MyFactA.Property1 > 5
MyFactB.Property1 < MyFactA.Property
THEN
MyFactB.Property1 = MyFactA.Property1
assert MyFactB
Rule 2 (priority -1)
IF
Context.CurrentState == “started”
THEN
Context.CurrentState = “initialised”
assert Context
/*********************************************
* Group 2 – ‘Initialised ‘ state
********************************************/
Rule 3
IF
AND
Context.CurrentState == “initialised”
MyFactA.Property2 == “USA”
THEN
MyFactA.SetCountryCode(“01”)
Rule 4
IF
AND
Context.CurrentState == “initialised”
MyFactA.Property2 == “UK”
THEN
MyFactA.SetCountryCode(“44”)
Rule 5 (priority -1)
IF
Context.CurrentState == “initialised”
THEN
Context.CurrentState = “completed”
assert Context
assert MyFactA // convenient place to re-assert MyFactA
//to avoid loops if, for example,
// MyFactA.SetCountryCode() changes the
// state of MyFactA.
/*********************************************
* Group 3 – ‘Completed’ state
********************************************/
Rule 6
IF
AND
Context.CurrentState == ” completed “
THEN
MyFactA.Property1 = 0
MyFactB.Property1 = 0
/********************************************/
The low-priority ’state transition’ rules are rules 2 and 5. Group 2 contains two main rules, whereas the other groups have just one main rule.
Personally, I think MS BRL (and the Rules Composer) should provide a built-in abstraction for this design pattern – i.e., provide a way of grouping rules by state, and declaring how to transition to a new state when a group has completed its work.

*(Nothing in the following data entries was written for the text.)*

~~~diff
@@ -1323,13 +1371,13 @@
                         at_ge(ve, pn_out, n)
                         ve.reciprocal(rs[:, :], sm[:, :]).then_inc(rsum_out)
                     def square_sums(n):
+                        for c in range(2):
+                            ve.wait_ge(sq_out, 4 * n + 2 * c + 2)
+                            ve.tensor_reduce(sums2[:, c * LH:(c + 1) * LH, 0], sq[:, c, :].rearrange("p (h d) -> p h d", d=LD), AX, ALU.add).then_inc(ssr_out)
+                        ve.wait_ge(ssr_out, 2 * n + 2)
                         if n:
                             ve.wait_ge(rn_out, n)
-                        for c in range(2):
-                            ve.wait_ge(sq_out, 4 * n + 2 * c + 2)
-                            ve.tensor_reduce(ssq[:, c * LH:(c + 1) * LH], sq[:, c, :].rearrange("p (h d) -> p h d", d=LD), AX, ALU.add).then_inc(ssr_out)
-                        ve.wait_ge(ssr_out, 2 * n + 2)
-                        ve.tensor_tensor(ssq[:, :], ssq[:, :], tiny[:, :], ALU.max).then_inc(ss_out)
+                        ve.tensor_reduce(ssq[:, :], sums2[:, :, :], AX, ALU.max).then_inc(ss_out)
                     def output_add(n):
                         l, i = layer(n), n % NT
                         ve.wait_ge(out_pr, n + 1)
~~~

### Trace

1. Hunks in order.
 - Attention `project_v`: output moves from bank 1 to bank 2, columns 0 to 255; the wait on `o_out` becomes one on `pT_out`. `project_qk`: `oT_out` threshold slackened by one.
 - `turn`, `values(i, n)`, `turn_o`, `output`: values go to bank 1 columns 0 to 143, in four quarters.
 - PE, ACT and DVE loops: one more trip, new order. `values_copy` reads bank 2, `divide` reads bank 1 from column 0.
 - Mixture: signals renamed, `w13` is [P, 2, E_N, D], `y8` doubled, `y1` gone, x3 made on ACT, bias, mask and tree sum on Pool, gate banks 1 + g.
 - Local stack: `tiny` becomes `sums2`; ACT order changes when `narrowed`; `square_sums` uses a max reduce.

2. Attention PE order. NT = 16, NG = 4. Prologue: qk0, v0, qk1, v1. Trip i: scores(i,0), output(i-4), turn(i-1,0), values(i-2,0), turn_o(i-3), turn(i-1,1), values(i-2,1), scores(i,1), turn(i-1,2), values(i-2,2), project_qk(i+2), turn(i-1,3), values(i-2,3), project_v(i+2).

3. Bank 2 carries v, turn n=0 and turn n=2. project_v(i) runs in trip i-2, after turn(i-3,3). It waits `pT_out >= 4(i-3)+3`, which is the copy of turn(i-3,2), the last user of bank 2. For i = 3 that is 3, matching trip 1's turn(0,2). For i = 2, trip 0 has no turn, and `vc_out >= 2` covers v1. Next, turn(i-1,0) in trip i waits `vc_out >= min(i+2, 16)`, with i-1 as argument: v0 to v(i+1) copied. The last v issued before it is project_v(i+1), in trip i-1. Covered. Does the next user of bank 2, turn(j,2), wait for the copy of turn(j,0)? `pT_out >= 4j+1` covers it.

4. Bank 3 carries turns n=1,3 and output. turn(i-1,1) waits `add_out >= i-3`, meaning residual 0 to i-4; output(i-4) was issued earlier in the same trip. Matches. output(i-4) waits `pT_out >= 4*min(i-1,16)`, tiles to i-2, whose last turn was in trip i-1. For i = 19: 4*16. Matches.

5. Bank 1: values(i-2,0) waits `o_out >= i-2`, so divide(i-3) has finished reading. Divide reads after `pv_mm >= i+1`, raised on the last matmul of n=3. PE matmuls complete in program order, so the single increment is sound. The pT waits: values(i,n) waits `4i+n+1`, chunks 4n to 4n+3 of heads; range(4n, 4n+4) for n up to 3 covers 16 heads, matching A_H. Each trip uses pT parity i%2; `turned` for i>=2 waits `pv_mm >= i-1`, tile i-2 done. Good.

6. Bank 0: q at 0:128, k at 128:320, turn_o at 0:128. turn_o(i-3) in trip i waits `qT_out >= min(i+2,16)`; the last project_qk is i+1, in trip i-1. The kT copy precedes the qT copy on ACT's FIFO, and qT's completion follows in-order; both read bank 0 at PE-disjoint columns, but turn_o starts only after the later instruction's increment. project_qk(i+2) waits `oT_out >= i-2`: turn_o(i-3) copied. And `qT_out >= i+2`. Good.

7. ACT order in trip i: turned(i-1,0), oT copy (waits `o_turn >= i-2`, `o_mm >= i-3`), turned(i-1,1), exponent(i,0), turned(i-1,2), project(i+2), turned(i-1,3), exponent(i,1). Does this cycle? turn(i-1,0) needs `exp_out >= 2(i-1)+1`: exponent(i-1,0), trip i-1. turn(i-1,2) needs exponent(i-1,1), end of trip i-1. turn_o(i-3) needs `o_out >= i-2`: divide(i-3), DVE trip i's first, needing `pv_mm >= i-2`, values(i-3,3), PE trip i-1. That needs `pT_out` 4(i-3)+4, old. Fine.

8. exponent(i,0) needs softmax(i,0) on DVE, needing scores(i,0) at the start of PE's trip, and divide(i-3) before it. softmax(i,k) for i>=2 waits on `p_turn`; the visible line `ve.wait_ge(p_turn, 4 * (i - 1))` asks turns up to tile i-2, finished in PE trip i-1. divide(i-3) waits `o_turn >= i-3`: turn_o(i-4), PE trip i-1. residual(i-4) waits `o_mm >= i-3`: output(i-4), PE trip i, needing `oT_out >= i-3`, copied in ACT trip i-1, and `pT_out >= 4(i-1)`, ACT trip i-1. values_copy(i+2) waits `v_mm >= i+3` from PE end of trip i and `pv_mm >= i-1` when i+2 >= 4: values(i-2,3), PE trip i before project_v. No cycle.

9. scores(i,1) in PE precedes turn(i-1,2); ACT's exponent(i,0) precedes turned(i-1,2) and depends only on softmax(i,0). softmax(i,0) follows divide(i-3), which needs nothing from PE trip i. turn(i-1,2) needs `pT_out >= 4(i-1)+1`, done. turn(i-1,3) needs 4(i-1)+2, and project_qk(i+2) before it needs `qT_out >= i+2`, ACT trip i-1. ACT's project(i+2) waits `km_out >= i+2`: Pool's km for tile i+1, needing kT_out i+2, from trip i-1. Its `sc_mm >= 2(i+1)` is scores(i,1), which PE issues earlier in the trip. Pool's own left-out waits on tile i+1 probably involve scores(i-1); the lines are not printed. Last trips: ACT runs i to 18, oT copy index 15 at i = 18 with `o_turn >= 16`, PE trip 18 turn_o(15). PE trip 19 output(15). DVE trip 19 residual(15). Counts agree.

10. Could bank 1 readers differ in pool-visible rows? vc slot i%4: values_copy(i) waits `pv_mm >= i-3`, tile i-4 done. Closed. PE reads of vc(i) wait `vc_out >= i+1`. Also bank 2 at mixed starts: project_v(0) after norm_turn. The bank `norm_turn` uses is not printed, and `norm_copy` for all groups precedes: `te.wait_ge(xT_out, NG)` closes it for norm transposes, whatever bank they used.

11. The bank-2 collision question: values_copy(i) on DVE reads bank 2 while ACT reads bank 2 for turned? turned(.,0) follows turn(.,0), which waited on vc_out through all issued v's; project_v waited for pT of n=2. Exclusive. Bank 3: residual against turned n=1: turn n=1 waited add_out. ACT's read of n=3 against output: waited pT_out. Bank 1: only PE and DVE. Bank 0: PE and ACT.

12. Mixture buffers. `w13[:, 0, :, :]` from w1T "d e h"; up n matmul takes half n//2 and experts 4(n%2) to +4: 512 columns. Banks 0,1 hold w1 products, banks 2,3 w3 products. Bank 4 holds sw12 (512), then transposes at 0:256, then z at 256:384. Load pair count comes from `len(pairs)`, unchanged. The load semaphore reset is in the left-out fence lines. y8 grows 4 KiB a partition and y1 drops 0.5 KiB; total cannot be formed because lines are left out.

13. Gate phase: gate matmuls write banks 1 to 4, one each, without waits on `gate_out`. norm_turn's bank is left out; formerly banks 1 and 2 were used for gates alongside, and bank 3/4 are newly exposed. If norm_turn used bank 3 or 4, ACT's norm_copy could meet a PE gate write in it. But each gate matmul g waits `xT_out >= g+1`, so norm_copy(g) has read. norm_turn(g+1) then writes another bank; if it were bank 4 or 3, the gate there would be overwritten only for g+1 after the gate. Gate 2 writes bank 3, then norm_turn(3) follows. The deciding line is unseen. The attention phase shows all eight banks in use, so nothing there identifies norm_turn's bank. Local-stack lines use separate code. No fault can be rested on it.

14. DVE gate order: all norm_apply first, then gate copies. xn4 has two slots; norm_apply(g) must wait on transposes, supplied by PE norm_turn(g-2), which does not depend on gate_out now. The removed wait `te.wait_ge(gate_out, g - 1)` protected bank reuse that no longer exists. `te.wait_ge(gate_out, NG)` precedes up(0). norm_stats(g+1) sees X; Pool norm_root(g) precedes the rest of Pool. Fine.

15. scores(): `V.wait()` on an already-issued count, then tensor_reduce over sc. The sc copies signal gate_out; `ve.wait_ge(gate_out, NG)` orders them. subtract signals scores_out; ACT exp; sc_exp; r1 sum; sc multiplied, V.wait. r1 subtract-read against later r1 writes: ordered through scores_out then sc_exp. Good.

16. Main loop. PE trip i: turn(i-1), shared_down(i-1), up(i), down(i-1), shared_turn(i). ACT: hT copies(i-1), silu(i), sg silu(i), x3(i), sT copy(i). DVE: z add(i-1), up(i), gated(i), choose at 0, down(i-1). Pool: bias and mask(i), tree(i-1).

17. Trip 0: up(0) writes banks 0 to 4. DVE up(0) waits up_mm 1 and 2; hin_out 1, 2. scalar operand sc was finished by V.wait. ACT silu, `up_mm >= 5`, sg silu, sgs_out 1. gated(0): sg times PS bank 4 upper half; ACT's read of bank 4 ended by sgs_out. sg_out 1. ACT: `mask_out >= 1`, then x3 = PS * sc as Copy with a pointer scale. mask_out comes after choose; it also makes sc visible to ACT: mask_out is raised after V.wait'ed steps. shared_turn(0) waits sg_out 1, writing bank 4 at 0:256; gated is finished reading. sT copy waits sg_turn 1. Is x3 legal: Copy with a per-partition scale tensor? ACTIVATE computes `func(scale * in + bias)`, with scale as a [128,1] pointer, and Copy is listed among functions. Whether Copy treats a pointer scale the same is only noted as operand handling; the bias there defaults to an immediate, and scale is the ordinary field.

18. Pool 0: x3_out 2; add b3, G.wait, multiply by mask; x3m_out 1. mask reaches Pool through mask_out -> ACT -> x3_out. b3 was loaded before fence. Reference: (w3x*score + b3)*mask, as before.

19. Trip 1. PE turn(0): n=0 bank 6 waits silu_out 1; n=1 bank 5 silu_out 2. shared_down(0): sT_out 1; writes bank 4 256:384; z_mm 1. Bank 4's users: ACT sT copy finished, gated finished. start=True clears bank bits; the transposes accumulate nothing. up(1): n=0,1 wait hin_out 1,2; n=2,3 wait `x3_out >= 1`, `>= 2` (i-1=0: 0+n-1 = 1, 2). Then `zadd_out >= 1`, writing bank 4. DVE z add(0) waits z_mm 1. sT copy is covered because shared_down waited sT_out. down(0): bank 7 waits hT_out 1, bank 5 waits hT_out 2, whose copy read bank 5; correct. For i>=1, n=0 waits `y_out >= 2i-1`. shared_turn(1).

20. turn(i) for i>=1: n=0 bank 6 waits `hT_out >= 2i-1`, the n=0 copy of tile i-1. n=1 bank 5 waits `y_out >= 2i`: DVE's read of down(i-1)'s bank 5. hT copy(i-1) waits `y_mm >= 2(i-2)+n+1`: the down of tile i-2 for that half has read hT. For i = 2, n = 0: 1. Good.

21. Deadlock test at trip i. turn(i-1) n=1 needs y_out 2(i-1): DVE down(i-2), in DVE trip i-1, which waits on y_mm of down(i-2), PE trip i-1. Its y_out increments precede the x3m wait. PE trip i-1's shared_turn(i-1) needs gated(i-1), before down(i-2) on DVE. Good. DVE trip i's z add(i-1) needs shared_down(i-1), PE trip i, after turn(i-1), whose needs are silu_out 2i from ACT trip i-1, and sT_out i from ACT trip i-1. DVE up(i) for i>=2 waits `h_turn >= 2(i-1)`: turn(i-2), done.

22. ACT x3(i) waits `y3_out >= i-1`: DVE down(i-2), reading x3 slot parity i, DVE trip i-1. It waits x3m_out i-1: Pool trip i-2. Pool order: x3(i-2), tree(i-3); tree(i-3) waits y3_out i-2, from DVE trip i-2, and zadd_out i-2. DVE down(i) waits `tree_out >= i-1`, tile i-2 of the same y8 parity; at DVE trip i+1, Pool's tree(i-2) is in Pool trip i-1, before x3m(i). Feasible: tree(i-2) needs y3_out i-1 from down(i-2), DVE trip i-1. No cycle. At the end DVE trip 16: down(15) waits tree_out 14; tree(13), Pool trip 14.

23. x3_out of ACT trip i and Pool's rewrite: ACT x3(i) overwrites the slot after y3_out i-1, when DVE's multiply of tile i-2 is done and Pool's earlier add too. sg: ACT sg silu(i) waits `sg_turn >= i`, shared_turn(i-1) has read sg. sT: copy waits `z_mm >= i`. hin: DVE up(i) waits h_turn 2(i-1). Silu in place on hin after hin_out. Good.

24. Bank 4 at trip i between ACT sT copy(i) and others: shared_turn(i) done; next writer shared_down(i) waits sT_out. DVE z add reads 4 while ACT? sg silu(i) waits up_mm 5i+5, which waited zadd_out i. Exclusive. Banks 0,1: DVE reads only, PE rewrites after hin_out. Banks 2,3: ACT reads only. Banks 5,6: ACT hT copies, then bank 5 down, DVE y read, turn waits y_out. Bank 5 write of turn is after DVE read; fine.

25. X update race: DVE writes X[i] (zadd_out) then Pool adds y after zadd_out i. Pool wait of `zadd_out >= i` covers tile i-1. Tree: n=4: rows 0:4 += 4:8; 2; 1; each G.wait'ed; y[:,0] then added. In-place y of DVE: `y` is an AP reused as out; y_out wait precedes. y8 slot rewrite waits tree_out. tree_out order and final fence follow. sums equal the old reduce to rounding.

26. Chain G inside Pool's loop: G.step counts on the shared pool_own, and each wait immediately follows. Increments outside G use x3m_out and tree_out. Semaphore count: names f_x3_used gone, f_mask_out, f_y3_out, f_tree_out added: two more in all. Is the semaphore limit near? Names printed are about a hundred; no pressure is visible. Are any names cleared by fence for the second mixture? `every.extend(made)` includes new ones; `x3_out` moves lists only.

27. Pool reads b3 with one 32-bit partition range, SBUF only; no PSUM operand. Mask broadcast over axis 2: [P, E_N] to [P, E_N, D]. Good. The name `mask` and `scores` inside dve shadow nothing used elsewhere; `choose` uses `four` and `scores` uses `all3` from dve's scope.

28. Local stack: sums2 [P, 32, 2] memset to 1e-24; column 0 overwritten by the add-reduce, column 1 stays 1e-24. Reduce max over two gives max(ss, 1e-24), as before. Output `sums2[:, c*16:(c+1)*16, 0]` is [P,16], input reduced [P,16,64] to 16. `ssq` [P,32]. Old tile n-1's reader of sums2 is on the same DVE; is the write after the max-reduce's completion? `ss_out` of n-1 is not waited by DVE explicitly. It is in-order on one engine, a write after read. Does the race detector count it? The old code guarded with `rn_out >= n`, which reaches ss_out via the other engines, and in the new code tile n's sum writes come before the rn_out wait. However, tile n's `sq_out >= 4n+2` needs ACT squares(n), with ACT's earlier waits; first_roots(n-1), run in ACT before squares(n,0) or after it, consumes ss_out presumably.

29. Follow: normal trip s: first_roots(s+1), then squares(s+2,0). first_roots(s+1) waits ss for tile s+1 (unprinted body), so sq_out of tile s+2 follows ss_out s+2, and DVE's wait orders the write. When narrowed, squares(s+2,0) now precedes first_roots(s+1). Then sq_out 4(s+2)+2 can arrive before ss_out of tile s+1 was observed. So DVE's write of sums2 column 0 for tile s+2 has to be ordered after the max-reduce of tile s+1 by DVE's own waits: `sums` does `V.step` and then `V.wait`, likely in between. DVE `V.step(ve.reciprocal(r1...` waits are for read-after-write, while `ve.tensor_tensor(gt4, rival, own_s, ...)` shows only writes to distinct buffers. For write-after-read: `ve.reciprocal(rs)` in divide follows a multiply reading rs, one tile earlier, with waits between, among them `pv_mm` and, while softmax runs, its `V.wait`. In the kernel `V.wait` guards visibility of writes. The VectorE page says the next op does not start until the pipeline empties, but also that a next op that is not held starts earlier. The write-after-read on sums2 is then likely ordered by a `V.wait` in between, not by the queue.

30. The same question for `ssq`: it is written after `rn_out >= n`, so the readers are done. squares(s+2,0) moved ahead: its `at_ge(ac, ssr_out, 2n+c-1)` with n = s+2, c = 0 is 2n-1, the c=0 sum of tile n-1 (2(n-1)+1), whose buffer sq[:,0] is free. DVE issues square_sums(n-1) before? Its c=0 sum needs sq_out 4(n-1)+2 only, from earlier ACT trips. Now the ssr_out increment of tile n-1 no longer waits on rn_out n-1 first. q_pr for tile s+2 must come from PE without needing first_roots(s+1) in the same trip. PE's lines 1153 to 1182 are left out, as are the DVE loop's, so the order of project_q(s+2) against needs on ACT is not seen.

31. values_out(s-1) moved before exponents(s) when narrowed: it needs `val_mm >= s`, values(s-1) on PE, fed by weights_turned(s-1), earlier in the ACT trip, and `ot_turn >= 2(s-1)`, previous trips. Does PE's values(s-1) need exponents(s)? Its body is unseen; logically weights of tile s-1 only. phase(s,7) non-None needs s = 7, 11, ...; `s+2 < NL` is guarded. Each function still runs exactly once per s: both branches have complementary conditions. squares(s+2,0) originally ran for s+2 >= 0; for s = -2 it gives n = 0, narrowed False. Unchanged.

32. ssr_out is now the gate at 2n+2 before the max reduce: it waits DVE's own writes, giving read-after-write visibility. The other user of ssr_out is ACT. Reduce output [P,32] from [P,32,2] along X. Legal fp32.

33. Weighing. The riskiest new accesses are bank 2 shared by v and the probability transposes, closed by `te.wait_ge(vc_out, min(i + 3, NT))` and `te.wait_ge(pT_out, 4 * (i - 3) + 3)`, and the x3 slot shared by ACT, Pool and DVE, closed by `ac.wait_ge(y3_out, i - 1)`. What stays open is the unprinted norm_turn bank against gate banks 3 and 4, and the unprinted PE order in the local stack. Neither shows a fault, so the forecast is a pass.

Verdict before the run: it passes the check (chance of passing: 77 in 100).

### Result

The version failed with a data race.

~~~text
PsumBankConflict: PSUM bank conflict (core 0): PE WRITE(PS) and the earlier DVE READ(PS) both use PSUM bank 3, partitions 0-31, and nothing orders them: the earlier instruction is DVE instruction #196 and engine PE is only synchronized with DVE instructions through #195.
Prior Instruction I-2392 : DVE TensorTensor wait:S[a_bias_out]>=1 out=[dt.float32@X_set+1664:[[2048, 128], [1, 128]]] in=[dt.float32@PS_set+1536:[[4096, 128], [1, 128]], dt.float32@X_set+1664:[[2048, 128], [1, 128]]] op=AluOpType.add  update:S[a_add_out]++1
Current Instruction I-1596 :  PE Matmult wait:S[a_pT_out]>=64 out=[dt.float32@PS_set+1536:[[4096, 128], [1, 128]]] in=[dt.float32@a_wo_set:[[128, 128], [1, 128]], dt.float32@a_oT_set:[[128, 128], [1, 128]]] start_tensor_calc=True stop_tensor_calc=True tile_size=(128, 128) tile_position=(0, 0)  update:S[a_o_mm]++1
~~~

If this was supported, it would not be necessary to explicitly define an additional low-priority rule in each group.
This design pattern can be a little difficult to maintain in MS BRE currently because the rule composer displays rules in alphabetic order in the UI, regardless of the order in which you created them, and so you cannot see the groupings and state transitions. The answer to this, of course, is to adopt a rule naming convention which makes the pattern more explicit in the UI.
I used this design pattern recently when creating a rule set for applying Bayes Theorem. See http://geekswithblogs.net/cyoung/archive/2007/08/27/114988.aspx. The rule set was written for other rule engines (Jess and CLIPS), but uses exactly the same principle. I have ported the rule set to MS BRE, but just need to clear a potential commercial hurdle before publishing the code.